240 N.W. 847, 207 Wis. 199, 79 A.L.R. 281, 1932 Wisc. LEXIS 99
CourtWisconsin Supreme Court
DecidedFebruary 9, 1932
StatusPublished
Cited by16 cases

This text of 240 N.W. 847 (State ex rel. Bluemound Amusement Park, Inc. v. Mayor) is published on Counsel Stack Legal Research, covering Wisconsin Supreme Court primary law. Counsel Stack provides free access to over 12 million legal documents including statutes, case law, regulations, and constitutions.

Bluebook
State ex rel. Bluemound Amusement Park, Inc. v. Mayor, 240 N.W. 847, 207 Wis. 199, 79 A.L.R. 281, 1932 Wisc.

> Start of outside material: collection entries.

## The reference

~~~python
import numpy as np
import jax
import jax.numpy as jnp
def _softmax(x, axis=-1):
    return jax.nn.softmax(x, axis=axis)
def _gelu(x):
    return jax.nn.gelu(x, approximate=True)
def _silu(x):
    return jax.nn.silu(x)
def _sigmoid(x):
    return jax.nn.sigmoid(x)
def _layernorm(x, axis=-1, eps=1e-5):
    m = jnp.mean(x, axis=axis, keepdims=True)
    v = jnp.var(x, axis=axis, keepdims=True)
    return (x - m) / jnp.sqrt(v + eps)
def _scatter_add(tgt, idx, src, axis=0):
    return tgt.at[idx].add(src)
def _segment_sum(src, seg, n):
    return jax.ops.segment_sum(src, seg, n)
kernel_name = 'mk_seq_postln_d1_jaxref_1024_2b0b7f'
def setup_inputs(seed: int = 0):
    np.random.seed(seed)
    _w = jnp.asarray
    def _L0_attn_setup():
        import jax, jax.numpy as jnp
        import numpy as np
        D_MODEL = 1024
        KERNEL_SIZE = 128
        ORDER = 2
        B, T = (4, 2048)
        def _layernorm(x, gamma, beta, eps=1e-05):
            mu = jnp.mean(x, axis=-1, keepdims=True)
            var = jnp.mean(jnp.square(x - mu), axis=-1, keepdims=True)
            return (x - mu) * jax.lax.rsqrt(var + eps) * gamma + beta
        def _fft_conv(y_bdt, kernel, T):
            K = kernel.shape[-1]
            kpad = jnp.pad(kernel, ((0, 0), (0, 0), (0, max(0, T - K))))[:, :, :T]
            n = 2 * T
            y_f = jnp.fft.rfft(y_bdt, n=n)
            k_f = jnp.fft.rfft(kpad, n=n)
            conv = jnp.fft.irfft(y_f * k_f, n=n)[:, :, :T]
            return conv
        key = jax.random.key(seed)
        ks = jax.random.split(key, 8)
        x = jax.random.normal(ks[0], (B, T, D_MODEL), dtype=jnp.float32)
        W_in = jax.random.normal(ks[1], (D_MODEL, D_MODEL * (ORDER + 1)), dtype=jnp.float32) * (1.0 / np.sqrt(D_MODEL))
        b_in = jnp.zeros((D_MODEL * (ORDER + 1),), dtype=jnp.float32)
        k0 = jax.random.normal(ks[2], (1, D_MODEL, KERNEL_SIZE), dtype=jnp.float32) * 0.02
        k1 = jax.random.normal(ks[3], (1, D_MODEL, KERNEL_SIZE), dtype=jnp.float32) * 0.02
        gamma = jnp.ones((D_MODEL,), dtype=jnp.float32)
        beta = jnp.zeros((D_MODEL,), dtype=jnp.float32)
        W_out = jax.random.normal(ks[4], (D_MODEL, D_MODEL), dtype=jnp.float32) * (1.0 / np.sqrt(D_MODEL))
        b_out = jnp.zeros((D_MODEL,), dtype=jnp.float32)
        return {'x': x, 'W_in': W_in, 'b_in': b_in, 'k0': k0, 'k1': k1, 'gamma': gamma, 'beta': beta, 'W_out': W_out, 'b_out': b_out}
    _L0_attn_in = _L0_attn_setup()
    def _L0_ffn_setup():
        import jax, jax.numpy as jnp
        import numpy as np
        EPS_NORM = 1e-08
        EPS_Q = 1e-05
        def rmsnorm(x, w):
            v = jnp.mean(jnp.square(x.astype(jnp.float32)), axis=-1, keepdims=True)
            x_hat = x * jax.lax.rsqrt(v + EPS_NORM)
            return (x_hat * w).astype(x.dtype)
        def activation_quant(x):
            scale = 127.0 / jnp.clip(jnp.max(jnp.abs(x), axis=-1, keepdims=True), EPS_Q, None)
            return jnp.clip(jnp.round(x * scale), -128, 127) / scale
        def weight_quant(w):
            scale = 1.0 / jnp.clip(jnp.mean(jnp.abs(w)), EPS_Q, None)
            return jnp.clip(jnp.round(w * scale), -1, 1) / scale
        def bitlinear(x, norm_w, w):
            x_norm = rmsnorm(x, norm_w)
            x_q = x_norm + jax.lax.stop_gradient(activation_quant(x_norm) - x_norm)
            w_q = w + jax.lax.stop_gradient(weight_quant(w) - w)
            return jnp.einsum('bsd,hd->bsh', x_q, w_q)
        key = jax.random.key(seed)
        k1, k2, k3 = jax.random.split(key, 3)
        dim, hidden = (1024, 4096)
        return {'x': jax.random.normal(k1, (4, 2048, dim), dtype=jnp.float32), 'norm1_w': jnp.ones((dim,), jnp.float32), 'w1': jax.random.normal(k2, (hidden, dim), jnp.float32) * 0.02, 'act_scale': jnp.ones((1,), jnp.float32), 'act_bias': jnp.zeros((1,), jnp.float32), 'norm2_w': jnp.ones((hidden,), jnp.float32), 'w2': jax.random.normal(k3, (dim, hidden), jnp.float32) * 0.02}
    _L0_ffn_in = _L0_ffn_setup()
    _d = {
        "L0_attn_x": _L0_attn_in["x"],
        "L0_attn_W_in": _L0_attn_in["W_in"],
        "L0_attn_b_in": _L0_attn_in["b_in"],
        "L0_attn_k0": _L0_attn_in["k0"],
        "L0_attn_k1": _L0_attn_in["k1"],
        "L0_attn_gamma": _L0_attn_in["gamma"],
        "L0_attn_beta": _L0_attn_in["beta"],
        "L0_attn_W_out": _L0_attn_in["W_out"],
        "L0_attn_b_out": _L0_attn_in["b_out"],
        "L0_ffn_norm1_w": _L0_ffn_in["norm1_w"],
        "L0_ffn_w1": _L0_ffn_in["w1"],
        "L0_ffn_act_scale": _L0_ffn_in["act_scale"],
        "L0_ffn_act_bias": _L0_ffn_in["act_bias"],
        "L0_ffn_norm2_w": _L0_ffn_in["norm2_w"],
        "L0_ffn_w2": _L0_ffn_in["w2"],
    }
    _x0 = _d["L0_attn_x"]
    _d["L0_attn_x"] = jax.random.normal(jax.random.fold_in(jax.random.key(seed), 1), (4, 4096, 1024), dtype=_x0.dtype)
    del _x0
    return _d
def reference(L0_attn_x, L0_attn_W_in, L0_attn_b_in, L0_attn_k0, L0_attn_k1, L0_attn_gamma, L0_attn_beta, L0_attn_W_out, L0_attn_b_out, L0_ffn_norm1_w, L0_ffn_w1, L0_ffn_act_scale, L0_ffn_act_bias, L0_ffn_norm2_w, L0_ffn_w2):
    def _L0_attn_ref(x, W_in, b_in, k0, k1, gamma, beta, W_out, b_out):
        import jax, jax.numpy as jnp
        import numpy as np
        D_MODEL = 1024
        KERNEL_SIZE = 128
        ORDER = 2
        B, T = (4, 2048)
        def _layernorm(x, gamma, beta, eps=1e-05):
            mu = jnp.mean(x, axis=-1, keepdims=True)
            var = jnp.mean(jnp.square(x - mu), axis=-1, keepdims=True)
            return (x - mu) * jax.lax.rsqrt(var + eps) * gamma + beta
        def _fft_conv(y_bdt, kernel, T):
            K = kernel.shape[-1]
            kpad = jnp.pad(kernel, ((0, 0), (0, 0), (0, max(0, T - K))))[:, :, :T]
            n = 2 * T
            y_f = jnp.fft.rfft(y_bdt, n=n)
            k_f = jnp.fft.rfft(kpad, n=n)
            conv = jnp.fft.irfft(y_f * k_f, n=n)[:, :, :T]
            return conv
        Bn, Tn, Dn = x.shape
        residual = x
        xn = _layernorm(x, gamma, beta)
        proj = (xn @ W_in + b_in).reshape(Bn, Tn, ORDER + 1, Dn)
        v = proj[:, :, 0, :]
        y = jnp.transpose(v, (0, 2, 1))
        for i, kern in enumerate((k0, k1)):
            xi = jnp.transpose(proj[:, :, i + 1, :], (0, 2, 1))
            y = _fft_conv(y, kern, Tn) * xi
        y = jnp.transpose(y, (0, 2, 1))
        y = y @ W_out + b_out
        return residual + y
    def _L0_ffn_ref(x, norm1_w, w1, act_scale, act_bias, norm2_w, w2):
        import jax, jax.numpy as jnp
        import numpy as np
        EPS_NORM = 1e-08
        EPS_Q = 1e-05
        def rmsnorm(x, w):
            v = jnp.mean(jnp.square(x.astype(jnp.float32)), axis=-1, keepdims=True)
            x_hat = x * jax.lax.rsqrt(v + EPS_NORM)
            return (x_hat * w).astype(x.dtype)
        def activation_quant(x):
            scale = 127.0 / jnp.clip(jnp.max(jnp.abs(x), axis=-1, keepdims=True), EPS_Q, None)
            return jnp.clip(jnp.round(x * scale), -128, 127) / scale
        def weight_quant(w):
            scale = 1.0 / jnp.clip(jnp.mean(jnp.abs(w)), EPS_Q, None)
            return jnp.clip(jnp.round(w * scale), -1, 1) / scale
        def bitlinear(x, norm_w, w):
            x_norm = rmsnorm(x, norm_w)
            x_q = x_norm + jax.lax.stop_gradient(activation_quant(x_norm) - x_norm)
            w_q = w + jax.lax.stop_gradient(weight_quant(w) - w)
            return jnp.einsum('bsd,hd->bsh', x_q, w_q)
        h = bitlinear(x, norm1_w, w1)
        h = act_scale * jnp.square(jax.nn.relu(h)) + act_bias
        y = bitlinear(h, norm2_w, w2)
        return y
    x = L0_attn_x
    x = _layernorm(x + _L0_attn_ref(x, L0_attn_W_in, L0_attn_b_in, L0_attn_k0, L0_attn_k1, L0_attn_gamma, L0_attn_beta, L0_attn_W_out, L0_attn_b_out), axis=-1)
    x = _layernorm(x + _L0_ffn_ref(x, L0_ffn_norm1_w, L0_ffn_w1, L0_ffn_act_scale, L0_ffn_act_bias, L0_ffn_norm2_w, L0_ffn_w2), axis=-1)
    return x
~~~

LEXIS 99 (Wis. 1932).

Opinion

FRITZ, J.

The license in question was issued under a city ordinance, which was part of a chapter in which there was also the following provision:

“The judge of the district court may, in his discretion, revoke and annul any license’ issued under this chapter, upon the conviction of any person licensed hereunder of any crime, or of the violation of any city ordinance, which in the opinion of said judge should work such revocation. Any license issued under this chapter may also be revoked by the mayor, in his discretion, for any improper conduct of the person so licensed. The mayor may also revoke any such license whenever he shall consider it necessary or expedient for the good order of the city so to do.”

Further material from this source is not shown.